Federal Complaint Cites Major Continuing Pollution by Florida Wastewater Facility

Tallahassee — A welter of serious water pollution offenses by the City of Daytona Beach sewage treatment operation requires immediate federal intervention, according to an enforcement complaint filed today by Public Employees for Environmental Responsibility (PEER) asking the U.S. Environmental Protection Agency (EPA) to step in.  The complaint targets a pattern of excess sewage dumped into an already impaired Halifax River, a popular snorkeling and boating venue within the Atlantic Intercoastal Waterway.

The Daytona/Bethune Point Wastewater Facility has a permit authorizing it to discharge 20 million gallons of treated sewage per day into the Halifax but routinely exceeds those permit limits.  Starting with a major spill following a fire and explosion which killed two workers in 2006, the PEER complaint traces a five-year litany of almost continual violations but only minimal state enforcement action:

  • At the time of a 2009 consent order with the Florida Department of Environmental Protection (DEP), the plant racked up another 25 violations even as it promised to comply with its permit;
  • Since that consent order, state records show another 35 violations, including raw sewage overflows, excessive levels of fecal coliform and failures to disinfect discharges; and
  • The facility has been on the EPA “Significant Noncompliance” list since July 2008.

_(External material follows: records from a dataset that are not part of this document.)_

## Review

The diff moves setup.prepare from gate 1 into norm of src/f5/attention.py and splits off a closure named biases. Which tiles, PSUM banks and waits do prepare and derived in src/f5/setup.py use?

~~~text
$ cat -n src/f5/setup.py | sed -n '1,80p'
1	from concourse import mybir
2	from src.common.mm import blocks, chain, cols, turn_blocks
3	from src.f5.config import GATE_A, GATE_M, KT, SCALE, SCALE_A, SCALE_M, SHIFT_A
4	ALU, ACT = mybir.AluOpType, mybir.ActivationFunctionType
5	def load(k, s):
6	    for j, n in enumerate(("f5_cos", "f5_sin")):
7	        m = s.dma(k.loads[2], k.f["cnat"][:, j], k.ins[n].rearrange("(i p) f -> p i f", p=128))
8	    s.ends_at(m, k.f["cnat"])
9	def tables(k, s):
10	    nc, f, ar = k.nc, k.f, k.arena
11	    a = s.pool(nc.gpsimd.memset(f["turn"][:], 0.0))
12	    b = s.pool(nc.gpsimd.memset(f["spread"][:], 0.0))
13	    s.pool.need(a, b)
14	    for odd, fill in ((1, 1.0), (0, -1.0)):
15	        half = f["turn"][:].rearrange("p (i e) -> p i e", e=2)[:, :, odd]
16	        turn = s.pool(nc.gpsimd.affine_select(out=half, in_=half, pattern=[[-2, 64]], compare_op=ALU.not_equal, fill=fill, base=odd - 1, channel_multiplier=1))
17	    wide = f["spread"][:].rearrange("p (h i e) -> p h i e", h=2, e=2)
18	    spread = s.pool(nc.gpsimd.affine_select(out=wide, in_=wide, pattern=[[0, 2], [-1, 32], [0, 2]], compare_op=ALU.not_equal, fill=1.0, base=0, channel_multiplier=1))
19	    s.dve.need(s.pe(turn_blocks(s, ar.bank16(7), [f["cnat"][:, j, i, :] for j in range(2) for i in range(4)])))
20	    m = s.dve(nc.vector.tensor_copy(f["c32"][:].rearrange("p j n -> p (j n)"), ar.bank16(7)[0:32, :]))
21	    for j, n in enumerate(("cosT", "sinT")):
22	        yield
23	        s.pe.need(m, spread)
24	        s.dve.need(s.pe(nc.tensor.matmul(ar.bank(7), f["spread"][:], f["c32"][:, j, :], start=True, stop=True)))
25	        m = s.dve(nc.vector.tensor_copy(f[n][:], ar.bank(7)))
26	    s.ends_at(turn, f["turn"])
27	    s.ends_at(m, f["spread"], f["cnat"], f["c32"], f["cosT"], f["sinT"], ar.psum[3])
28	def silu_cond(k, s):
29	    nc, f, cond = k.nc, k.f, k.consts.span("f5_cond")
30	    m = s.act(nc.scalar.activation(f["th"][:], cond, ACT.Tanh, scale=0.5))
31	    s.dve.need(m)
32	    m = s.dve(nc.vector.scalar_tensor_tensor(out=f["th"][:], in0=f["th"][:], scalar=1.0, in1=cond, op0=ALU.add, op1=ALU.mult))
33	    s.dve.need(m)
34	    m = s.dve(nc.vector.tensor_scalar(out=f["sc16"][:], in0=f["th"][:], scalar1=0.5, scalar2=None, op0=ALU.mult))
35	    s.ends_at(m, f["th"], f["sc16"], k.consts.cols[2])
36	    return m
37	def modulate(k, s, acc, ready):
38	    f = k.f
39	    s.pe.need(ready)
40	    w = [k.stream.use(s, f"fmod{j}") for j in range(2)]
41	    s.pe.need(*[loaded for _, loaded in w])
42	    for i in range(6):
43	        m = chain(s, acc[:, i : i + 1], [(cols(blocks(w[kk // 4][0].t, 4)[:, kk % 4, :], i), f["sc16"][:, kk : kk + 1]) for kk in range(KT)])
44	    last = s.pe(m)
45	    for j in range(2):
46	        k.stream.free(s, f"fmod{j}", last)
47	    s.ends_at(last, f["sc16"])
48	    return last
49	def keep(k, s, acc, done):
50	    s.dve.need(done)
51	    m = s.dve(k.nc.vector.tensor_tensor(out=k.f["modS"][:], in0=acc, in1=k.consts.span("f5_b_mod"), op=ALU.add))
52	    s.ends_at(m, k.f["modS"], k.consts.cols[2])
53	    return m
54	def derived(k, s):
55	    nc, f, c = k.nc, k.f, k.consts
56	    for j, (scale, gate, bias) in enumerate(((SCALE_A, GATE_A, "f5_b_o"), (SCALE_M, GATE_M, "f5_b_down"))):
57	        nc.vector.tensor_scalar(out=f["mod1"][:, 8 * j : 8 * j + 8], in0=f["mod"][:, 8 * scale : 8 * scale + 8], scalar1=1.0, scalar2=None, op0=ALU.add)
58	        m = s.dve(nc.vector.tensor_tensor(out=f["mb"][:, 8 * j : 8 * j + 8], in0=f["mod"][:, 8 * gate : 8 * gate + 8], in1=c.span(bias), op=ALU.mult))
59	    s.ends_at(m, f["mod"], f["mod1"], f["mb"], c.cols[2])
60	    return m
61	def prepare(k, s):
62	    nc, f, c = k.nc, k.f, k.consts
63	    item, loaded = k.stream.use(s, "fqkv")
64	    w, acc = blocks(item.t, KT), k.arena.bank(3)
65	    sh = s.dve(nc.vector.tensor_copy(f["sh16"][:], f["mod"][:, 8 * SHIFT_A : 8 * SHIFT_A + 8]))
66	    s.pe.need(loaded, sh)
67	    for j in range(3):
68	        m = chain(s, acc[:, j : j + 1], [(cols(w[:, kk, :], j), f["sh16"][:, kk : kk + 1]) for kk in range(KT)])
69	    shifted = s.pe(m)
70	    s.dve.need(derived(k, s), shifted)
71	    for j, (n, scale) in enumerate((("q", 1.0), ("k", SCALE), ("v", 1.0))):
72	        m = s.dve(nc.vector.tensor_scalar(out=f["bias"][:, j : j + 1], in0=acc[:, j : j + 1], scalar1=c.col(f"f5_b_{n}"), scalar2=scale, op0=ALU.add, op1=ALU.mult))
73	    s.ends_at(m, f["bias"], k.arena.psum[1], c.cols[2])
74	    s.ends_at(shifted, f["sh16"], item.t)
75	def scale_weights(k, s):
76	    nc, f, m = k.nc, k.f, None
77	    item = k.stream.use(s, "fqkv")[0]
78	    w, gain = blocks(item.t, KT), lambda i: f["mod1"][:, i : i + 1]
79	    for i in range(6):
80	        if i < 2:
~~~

“Daytona Beach is a poster child for what is wrong with Florida’s water quality,” stated Florida PEER Director Jerry Phillips, a former DEP enforcement attorney who filed the complaint.  “This city has a rap sheet that would make Al Capone blush.”

Florida and EPA are currently wrestling over nutrient limits for Florida waters – principally, nitrogen and phosphorus, the main culprits in sewage water.   Nutrient levels continue to rise ominously in Florida waters due to an unabated flow of both legal and illegal discharges. The Daytona facility routinely violates its permit’s nutrient restrictions (particularly for nitrogen) for which it just as routinely pays fines limited to $250 per violation by the terms of its consent order with DEP.

“According to EPA, one-quarter of Florida water dischargers are in significant violation of their permits but those figures understate actual conditions,” added Phillips, noting that official recordkeeping is so incomplete that the true picture is undoubtedly much worse.  “Who sets nutrient criteria at what level does not matter if there is no enforcement.”

Citing imminent public health and environmental damage, the PEER complaint demands that the EPA Regional Administrator in Atlanta invoke federal concurrent authority to enforce the Clean Water Act and take jurisdiction over permit enforcement away from DEP.  If the EPA Region does not act, PEER can put the complaint before the EPA Assistant Administrator for Enforcement in Washington.  In the past few months, PEER has lodged similar complaints with EPA against the Clay County and the City of Boca Raton sewage treatment plants.